One thing that has always been true about me is I never really kept up with trends. I do what I like, when I want. I typically adopt things much later than the general public and only when it makes sense to my brain (and as a neurodivergent human, that often takes more time than it "should"). So I am very, very out of date when it comes to what the kids are doing.
The 13 yo has started inviting me to play Minecraft every night. I don't always agree, but I've done it a couple of times. It's comical.
I actually was an early adopter of Minecraft (see above where video games were an interest from a young age). I got Minecraft when it was still in the Beta mode. I know it was before May of 2012. I loved Minecraft. At some point I stopped playing it because - life. (I guess I am an adult after all).
The game these kids are playing is not the game I played. I'm constantly asking questions about what block types are, which block types are useful for what, etc.
Also, I played it on the computer. The Switch controls are entirely different. I feel so, so incredibly old. 13 yo will make fun of me, very gently. I think next time he does, I'm going to tell him "Be patient with me, I'm from the 1980s."

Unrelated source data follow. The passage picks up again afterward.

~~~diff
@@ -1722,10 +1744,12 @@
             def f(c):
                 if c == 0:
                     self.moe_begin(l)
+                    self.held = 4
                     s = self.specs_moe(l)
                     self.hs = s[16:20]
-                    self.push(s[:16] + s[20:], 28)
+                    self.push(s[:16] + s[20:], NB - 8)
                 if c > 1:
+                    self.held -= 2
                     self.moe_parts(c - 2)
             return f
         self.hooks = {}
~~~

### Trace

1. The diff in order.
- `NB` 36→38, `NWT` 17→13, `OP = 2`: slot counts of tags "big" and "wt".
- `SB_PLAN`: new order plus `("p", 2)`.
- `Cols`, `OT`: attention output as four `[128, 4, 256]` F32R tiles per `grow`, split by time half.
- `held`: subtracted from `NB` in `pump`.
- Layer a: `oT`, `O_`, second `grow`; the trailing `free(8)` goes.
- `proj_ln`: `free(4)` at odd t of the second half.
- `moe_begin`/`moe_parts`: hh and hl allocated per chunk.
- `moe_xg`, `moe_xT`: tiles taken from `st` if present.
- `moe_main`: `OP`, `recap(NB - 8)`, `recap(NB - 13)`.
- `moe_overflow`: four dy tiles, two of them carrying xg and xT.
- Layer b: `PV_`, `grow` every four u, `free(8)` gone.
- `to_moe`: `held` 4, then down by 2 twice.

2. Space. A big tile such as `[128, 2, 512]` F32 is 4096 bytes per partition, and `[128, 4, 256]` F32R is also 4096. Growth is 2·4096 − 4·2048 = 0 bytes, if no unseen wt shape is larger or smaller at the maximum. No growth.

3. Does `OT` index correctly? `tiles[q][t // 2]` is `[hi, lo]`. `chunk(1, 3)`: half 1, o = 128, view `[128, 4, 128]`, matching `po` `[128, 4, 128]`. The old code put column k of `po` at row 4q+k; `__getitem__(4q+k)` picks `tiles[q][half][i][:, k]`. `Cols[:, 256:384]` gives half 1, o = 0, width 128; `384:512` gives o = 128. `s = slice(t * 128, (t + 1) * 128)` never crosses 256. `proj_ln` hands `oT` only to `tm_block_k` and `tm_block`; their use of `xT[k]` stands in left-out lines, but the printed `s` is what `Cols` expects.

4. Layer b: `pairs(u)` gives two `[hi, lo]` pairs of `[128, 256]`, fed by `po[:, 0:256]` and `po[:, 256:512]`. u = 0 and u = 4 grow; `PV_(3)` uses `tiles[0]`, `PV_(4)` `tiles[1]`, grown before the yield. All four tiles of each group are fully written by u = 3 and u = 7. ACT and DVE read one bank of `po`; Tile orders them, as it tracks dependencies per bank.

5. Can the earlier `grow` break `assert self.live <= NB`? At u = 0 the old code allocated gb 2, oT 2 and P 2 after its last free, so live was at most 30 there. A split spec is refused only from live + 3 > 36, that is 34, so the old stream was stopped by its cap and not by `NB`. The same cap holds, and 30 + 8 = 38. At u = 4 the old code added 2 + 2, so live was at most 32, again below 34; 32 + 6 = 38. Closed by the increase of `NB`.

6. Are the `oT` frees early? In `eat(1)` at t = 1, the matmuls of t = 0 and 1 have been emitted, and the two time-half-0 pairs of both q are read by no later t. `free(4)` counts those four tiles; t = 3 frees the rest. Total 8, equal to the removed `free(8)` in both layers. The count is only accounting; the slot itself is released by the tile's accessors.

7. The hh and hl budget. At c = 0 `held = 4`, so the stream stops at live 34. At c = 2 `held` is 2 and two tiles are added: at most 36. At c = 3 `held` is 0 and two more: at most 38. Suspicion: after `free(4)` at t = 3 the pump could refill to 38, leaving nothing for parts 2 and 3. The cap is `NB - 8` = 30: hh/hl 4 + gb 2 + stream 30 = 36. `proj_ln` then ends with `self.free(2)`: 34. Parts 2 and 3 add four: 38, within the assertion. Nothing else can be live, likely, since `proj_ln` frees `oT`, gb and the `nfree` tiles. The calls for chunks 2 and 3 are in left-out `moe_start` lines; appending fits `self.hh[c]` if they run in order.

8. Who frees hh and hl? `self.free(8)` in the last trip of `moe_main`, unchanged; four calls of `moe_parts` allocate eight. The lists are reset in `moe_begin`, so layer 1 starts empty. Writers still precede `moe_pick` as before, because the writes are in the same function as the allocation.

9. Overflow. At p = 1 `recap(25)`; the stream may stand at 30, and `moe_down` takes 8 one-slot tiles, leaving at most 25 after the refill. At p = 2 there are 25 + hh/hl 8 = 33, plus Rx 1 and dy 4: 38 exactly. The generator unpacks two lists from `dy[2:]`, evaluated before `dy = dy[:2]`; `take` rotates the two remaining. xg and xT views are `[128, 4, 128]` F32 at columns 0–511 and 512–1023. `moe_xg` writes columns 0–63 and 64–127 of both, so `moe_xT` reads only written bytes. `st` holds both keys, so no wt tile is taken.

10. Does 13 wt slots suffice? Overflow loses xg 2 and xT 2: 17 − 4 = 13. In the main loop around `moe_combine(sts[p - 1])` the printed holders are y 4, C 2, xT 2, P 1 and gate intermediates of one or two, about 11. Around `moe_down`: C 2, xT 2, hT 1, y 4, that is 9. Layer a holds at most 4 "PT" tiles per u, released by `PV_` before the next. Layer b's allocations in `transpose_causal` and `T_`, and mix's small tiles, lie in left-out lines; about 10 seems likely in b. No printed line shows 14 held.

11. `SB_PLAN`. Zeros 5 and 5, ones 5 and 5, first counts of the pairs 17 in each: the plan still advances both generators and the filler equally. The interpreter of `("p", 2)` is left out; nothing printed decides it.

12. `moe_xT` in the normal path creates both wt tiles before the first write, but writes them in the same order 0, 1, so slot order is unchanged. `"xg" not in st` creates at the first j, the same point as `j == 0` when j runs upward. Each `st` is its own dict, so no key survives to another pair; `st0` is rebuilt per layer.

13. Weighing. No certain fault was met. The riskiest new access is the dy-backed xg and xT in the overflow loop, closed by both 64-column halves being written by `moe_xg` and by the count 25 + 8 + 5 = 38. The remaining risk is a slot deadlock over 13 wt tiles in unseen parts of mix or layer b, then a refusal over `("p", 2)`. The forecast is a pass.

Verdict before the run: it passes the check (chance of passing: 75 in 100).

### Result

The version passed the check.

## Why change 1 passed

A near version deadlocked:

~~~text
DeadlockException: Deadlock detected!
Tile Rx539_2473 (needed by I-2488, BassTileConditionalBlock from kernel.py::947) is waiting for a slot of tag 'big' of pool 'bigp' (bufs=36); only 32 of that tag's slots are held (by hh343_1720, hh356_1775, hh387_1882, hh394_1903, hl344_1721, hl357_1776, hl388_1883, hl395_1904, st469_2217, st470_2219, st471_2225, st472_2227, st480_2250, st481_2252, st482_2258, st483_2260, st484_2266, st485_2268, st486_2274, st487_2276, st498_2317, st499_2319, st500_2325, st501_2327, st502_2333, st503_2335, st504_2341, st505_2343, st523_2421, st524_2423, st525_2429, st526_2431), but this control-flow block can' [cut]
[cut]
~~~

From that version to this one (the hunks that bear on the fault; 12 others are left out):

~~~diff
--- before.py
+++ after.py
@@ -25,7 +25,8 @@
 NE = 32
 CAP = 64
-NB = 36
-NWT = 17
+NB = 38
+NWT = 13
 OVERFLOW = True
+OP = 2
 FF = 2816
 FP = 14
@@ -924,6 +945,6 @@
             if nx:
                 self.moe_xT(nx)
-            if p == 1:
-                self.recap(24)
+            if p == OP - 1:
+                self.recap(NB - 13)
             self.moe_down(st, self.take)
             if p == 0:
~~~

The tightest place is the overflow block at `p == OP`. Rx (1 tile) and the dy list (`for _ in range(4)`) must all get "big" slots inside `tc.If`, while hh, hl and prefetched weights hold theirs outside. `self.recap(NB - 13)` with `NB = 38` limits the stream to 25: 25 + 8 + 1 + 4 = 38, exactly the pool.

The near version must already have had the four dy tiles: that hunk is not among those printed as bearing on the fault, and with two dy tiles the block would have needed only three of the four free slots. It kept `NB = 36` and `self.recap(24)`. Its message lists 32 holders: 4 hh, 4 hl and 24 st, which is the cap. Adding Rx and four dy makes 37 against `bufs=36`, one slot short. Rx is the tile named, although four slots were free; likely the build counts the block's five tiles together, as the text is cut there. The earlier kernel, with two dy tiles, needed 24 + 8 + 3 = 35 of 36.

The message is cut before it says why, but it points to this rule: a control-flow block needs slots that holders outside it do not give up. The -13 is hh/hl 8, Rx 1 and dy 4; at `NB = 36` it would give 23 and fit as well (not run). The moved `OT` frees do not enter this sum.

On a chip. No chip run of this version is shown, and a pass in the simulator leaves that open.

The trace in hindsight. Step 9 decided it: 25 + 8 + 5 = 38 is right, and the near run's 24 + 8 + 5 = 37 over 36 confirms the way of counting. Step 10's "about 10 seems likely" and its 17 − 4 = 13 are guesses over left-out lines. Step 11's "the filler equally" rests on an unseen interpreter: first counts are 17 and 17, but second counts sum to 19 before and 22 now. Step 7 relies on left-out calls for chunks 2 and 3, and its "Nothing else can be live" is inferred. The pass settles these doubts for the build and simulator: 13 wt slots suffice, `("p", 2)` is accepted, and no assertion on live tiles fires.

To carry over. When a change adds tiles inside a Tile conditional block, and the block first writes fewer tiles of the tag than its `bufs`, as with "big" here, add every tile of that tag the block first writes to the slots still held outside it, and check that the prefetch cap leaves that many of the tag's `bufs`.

It's very quickly becoming the family joke that I'm old. The 12 yo regularly calls me old. I could argue the semantics of "I'm not even 40!" But from his perspective, he's right. 37 is ancient for a 12 year old. Also, the world is not the same one I lived in at his age. I, knowing kids today don't use it, used "lol" as an example of how things change rapidly in slang and he shot back "yeah, that's a word that 40 year olds use."
Lol.
By the time my parents were my age, they had 11 kids. I've slowly been keeping tabs on that as I aged - comparing my age to theirs and how many kids they had by that point. On the one hand, what the hell were they thinking? On the other hand, what the hell were they thinking?
I'm too new at being a step dad to say I'm good at it, but I know for a fact I'm a million times better at this than I would have been if I'd started having kids when I got married at 21. Good god, 21 year olds are babies! What the hell are they doing even getting married, much less having kids!
My brain cannot compute that I'm almost 40, but it is very aware of how young my niblings and my step kids are. My nephew just turned 21. At his age, I was engaged and wanted a baby. If there is a god, the best thing they ever did for me was make that not my reality. Thank you, god.
I like being a dad now that I've matured enough to be able to be patient and kind and silly and not take so much personally. I'm also very grateful that I'm a dad who has spent the last 20 years unpacking my trauma so that I don't foist that onto these kids. I would have regretted being a parent earlier in my life because I could not have been the parent the kids deserved. Maybe now that I'm 37, I have a chance.
But because I am 37, I am old, and patience is having to go both ways. I may not know why 10+9=21, and I may not understand why it's uncool to say GOAT anymore, and I may shift (what does that even mean???) while playing Minecraft, but at least I'm good at laughing at myself.